A prominent figure in the Zia Pueblo spoke Wednesday afternoon in the Eastern New Mexico University Campus Union Building's Zia Room about how the symbol synonymous with his tribe's name came to be on New Mexico's flag and countless other places.

Tribal Sheriff and General Counsel for Zia Pueblo Robert Medina - whose presentation was sponsored by ENMU Native American Affairs as part of Native American Heritage Month - said that he began studying the Zia symbol when he wrote a research paper about it as part of law school.

"Even as a member of the Pueblo of Zia, I didn't know necessarily know everything there was to know about the Zia sun symbol, because there are some things that I'm not allowed to know," he said. "I know that the Zia sun symbol is out there, but there was a lot of things that I didn't know."

He soon learned that the Zia symbol made its way onto the New Mexico flag when, in 1925, a design by Harry Mera won a contest determining the symbol on the flag.

Mera, however, conceived of the design after seeing a piece of pottery in Santa Fe's Museum of Anthropology that contained a Zia symbol, according to Medina.

"What we all don't know, is how did that pottery that gave the inspiration for Dr.
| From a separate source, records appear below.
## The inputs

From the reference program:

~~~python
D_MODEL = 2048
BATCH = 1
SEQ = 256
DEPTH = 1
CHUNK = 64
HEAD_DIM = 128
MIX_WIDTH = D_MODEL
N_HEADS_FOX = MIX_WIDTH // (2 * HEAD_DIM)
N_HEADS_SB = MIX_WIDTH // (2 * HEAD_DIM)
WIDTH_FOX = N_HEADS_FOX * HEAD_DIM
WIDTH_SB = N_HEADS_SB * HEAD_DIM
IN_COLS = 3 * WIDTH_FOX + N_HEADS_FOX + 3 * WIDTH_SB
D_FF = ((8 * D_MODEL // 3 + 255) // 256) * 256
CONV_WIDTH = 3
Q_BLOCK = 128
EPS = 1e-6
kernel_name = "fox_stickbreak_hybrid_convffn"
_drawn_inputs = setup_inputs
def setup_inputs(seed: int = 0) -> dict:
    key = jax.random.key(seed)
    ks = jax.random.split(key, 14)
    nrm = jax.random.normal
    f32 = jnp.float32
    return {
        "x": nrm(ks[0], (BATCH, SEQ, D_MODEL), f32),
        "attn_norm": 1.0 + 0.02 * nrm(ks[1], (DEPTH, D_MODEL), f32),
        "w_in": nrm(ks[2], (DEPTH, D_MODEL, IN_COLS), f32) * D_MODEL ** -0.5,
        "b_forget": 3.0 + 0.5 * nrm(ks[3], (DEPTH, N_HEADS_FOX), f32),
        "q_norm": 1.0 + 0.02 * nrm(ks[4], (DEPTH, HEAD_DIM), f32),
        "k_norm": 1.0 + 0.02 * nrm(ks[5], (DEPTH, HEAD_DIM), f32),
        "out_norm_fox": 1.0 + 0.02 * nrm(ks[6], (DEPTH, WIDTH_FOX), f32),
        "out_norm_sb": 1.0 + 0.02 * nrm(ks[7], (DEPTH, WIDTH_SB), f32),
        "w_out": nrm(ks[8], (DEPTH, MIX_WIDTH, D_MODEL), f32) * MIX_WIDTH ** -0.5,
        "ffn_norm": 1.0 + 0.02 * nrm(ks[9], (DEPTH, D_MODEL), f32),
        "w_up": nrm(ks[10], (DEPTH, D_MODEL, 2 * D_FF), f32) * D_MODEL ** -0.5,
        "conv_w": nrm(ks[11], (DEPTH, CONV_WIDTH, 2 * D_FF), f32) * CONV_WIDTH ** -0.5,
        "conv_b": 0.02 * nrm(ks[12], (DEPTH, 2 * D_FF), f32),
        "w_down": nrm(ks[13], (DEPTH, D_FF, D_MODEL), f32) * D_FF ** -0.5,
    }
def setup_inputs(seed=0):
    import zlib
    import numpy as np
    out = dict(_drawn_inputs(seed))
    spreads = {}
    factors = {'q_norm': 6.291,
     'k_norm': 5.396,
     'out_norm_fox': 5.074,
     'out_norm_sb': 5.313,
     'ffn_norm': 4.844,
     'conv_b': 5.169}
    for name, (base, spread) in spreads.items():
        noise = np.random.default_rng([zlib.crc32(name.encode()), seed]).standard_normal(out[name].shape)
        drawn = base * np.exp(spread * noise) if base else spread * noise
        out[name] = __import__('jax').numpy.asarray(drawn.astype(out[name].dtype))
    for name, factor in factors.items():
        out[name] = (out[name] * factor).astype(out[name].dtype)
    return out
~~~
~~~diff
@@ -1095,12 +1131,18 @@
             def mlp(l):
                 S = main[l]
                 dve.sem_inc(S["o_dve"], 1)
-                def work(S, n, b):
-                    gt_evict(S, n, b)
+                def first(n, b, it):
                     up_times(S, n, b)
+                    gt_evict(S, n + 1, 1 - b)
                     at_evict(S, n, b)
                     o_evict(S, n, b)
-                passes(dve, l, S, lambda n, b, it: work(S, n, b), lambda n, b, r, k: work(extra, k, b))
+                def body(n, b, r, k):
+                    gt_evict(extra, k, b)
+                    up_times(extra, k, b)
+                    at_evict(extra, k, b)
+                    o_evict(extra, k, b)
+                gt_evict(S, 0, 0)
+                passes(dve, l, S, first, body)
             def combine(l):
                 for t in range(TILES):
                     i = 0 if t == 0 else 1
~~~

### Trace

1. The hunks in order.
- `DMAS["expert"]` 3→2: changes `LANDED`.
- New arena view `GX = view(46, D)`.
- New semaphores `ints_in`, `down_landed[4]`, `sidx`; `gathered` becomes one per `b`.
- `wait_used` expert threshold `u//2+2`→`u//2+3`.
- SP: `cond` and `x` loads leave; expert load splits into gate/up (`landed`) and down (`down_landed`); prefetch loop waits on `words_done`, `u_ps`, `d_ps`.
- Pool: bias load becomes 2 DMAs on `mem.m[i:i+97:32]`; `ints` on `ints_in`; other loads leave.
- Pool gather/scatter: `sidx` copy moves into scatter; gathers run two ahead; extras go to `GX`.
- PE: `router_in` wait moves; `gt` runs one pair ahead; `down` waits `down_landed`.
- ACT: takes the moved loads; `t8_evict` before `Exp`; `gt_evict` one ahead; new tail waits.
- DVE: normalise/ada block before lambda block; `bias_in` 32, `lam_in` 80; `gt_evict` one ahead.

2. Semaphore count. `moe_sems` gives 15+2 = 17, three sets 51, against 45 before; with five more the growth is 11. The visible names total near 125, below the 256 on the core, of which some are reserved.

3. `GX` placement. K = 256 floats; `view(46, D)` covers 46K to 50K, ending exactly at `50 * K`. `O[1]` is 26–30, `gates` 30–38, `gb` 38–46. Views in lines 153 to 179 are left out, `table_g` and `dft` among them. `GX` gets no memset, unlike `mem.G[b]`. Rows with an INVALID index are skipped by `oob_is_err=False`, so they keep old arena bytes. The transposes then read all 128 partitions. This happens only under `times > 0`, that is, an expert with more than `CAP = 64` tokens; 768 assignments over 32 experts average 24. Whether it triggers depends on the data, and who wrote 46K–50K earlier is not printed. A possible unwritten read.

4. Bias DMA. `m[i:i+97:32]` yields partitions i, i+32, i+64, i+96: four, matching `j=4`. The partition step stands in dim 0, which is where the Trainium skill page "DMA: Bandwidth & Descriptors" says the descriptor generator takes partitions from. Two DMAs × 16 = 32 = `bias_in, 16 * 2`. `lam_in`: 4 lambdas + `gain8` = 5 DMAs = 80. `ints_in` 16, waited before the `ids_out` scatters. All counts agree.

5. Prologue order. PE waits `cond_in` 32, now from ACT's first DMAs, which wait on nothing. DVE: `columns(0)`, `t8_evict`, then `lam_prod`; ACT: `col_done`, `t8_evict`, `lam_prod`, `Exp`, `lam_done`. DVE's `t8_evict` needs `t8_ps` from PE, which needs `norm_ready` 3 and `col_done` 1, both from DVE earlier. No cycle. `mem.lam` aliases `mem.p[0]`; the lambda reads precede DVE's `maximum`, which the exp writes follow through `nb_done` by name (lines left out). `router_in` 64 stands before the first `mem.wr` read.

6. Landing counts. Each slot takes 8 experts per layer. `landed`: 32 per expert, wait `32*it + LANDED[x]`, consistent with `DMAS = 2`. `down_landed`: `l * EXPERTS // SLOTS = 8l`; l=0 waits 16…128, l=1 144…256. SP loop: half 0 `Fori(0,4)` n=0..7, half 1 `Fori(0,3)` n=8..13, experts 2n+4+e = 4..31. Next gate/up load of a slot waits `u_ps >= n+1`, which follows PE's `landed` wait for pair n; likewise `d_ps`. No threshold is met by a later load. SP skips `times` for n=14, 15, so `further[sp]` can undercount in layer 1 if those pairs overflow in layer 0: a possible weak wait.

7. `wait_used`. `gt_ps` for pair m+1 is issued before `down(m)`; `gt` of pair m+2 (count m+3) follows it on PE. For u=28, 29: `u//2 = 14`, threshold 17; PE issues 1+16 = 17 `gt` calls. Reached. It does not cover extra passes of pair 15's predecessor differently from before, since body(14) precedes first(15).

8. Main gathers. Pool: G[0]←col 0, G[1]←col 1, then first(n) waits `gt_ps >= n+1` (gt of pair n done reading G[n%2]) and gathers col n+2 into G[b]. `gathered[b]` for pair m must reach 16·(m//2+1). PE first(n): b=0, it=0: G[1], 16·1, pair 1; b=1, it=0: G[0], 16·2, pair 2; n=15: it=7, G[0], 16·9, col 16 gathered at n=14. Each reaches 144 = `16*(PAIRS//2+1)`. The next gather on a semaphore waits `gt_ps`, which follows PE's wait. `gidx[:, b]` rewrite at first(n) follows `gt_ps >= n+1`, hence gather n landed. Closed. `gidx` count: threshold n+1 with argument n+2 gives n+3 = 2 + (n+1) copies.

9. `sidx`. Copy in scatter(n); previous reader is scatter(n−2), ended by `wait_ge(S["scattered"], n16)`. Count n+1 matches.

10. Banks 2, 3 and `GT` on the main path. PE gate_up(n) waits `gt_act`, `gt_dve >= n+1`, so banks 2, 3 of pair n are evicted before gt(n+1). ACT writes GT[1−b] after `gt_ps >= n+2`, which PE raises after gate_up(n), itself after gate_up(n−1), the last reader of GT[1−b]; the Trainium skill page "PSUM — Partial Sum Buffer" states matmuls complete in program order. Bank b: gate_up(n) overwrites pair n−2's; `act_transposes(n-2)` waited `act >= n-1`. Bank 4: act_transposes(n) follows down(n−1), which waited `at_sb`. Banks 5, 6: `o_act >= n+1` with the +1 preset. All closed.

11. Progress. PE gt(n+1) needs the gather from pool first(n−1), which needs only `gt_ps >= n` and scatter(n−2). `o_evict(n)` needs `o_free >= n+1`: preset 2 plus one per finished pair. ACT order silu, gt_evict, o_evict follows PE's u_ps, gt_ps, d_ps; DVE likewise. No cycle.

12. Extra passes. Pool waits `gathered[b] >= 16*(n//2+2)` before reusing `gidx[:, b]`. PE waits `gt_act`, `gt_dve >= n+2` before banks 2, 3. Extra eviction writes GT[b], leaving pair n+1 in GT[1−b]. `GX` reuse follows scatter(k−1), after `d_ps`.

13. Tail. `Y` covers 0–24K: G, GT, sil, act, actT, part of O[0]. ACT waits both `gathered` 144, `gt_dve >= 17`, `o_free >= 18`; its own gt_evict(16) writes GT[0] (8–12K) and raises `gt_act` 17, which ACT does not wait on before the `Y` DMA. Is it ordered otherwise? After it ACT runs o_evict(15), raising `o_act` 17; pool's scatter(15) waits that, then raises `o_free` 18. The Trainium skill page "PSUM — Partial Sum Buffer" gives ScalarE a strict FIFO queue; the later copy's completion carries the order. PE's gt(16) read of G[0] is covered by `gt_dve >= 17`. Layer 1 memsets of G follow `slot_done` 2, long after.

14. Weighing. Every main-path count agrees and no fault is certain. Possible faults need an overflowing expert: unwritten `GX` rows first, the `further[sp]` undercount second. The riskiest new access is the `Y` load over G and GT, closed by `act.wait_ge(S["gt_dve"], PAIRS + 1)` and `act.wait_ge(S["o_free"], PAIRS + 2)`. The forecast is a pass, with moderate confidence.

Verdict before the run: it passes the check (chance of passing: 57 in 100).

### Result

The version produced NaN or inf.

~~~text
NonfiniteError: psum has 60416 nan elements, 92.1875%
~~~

Mera - how did that leave the Pueblo? I had to go to our religious leaders and to our elders in the community and ask them," he said.

The elders told Medina that in the late 1800s, anthropologist James Stevenson, sent by the United States government to document the lives of the Zia Pueblo, became familiar with many of the ceremonies conducted by the tribe.

"During one of these events, there was a pottery in the fire clan society. The fire clan society was doing an initiation. Part of the ceremony, there was a ceremonial vase that's a necessary article for the ceremony," Medina said, adding that after a medicine man refused to sell him the pottery, he took it for himself. It then made its way to the Museum of Anthropology.

"Had that pottery never been stolen, the world would never know that the sun symbol even existed. We wouldn't know that there's a circle with four rays pointed four different directions, had that pottery not been taken," he said.

According to Medina, the Zia Pueblo has long been fighting to protect their symbol.

He cited an event in the late 1990s wherein a company attempted to trademark the Zia symbol.

"The Pueblo intervened, and we were able to stop the trademark from proceeding. Since then, the US Patent and Trademark Office has refused to trademark anything with the Zia sun symbol," he said.

To protect the symbol, the Zia Pueblo has threatened litigation against the state of New Mexico twice in the past (it was unsuccessful both times). As legal counsel to the Pueblo, Medina has recommended that they continue to fight to protect the symbol by requiring that those interested in using it ask for permission.

"Since 1999, a lot more companies have come forward to the Pueblo of Zia to ask permission to use it," he said.